228 Cal. App. 4th 107, 174 Cal. Rptr. 3d 662, 2014 WL 3591548, 2014 Cal. App. LEXIS 652
CourtCalifornia Court of Appeal
DecidedJune 24, 2014
DocketB251787
StatusUnpublished
Cited by12 cases

This text of 228 Cal. App. 4th 107 (Moua v. Pittullo, Howington, Barker, Abernathy, LLP CA2/2) is published on Counsel Stack Legal Research, covering California Court of Appeal primary law. Counsel Stack provides free access to over 12 million legal documents including statutes, case law, regulations, and constitutions.

Bluebook
Moua v. Pittullo, Howington, Barker, Abernathy, LLP CA2/2, 228 Cal. App. 4th 107, 174 Cal. Rptr. 3d 662, 2014 WL 3591548, 2014 Cal. App. LEXIS 652 (Cal. Ct. App. 2014).

Opinion

Opinion

CHAVEZ, J.

Lilas Moua (appellant) appeals from a judgment entered after the trial court granted summary judgment in favor of Pittullo, Howington, Barker, Abernathy, LLP, P. Timothy Pittullo (Pittullo) and Jonathon A. Zitney (Zitney) (collectively respondents) on appellant’s claim against respondents for legal malpractice. We affirm.

FACTUAL BACKGROUND

Appellant was bom and educated in the United States. She began living with Alex Ng (Ng) in 1998. Appellant and Ng participated in a traditional Hmong marriage ceremony in February 2000. 1 Ng paid a dowry, and they lived together as husband and wife. Ng signed numerous formal documents and filed tax returns indicating he was married. The couple had two children together. Appellant believed she was married to Ng. Ng informed appellant that he would take care of any papers or documents that were needed with respect to the marriage. However, no marriage license was ever obtained.

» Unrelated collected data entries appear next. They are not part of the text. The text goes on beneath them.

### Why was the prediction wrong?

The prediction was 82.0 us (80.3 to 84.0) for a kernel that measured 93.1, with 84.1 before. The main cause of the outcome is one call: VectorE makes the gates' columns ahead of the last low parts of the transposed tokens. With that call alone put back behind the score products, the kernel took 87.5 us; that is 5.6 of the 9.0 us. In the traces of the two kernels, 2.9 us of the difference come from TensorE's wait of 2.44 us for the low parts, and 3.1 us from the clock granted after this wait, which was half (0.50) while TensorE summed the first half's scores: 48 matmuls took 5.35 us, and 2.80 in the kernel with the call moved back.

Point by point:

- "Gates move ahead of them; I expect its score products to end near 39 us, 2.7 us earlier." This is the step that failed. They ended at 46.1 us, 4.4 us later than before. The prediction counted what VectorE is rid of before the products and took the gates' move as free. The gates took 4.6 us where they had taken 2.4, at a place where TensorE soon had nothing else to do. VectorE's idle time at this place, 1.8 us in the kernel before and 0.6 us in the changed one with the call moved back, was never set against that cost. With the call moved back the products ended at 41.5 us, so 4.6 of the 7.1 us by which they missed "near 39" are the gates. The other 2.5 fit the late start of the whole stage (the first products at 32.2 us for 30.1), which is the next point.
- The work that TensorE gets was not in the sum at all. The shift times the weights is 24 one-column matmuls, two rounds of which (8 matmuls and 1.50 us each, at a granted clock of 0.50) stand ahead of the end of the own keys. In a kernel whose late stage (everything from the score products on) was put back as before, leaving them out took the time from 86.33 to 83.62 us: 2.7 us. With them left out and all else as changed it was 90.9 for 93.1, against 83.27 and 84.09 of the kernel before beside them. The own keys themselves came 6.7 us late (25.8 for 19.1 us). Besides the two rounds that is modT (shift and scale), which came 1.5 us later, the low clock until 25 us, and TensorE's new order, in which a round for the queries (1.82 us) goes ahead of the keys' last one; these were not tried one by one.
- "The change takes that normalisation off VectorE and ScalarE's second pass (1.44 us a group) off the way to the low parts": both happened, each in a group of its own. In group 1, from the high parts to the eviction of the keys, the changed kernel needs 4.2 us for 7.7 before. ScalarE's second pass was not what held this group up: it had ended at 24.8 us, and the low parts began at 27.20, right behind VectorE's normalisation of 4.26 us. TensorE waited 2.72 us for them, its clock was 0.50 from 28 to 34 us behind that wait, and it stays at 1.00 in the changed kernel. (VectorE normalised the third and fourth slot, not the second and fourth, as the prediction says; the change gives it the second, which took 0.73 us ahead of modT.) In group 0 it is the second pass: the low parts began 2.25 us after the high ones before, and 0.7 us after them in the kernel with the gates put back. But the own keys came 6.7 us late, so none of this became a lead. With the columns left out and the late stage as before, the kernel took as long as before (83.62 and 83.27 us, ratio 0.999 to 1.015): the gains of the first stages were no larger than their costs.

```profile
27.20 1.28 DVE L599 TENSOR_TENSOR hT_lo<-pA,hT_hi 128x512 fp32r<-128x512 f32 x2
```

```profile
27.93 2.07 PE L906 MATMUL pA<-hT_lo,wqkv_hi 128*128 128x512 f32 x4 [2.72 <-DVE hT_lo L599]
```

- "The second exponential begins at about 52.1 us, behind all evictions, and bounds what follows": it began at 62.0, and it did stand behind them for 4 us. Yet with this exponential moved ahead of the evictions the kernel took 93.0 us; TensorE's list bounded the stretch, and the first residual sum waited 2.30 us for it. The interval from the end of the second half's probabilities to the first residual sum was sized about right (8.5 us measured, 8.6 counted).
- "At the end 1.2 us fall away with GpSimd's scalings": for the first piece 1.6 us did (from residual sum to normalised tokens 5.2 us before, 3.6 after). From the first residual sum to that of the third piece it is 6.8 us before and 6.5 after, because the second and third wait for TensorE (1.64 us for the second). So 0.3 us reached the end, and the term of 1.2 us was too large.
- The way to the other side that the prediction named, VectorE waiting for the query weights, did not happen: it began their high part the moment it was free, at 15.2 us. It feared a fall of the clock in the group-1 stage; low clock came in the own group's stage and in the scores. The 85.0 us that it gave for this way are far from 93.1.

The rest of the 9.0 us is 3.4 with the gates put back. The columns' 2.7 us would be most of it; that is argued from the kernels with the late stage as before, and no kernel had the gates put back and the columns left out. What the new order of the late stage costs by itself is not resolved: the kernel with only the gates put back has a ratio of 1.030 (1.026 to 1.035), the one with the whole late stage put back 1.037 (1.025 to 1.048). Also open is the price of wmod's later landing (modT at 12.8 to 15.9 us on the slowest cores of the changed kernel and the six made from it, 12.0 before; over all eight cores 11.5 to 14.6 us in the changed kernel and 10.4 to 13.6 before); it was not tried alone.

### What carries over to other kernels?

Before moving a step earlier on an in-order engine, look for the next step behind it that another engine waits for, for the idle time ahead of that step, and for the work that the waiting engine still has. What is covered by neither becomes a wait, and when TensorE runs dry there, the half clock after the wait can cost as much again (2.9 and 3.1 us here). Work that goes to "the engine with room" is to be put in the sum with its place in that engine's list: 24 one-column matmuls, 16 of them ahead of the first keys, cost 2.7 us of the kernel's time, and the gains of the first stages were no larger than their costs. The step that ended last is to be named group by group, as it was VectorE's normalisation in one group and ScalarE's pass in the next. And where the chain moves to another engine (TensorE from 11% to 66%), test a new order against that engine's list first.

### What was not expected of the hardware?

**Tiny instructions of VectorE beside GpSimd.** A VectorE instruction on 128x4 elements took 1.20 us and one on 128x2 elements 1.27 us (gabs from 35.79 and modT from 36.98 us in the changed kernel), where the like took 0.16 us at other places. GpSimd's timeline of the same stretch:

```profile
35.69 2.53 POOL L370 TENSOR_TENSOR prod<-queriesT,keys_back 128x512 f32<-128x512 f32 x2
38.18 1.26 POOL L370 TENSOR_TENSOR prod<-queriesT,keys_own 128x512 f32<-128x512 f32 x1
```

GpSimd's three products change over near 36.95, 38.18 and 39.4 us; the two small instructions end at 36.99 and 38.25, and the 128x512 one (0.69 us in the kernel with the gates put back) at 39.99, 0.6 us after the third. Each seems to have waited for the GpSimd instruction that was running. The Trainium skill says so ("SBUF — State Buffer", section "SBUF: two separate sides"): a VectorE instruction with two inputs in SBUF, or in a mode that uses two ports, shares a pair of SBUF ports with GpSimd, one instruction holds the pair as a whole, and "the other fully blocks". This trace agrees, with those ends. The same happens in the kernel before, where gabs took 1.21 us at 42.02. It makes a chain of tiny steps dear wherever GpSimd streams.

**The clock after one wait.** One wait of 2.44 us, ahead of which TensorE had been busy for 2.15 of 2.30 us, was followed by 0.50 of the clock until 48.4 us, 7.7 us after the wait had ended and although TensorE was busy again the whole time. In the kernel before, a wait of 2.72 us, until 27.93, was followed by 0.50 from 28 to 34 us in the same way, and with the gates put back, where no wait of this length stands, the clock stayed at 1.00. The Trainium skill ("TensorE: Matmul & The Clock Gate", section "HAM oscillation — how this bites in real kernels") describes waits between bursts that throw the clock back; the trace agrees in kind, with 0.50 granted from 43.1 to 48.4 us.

On April 9, 2009, appellant retained respondents to assist her in obtaining a property settlement and child support from Ng. On April 23, 2009, respondents filed a petition for dissolution of marriage in the matter captioned Moua v. Ng, (Super. Ct. San Bernardino County, No. FAMRS901291) (family law case). Pittullo represented to appellant that there was a 50 percent chance that the family court would find her to be Ng’s putative spouse. 2 Pittullo further represented to appellant that she could win $1.5 to $2 million if the family court determined that she was Ng’s putative spouse. Pittullo also advised appellant that if she did not prevail on her putative *110 spouse claim, she could file a civil action pursuant to Marvin v. Marvin (1976) 18 Cal.3d 660 [134 Cal.Rptr. 815, 557 P.2d 106] (Marvin), along with a paternity action. 3

In August 2009, appellant instructed respondents to stop work because she and Ng were negotiating a settlement. In August and September 2009, respondents communicated with appellant regarding the status of the settlement negotiations. In late August 2009, appellant informed respondents that she and Ng had reached a settlement, which included a one-time payment of $550,000. Ng later offered to enter into a stipulated judgment in the family law case providing, in part, that Ng would pay the sum of $550,000 to appellant.

In a letter dated October 30, 2009, Zitney informed appellant that there were significant risks involved with trying the putative spouse issue, and informed her that if she were to lose that issue, she could walk away with nothing.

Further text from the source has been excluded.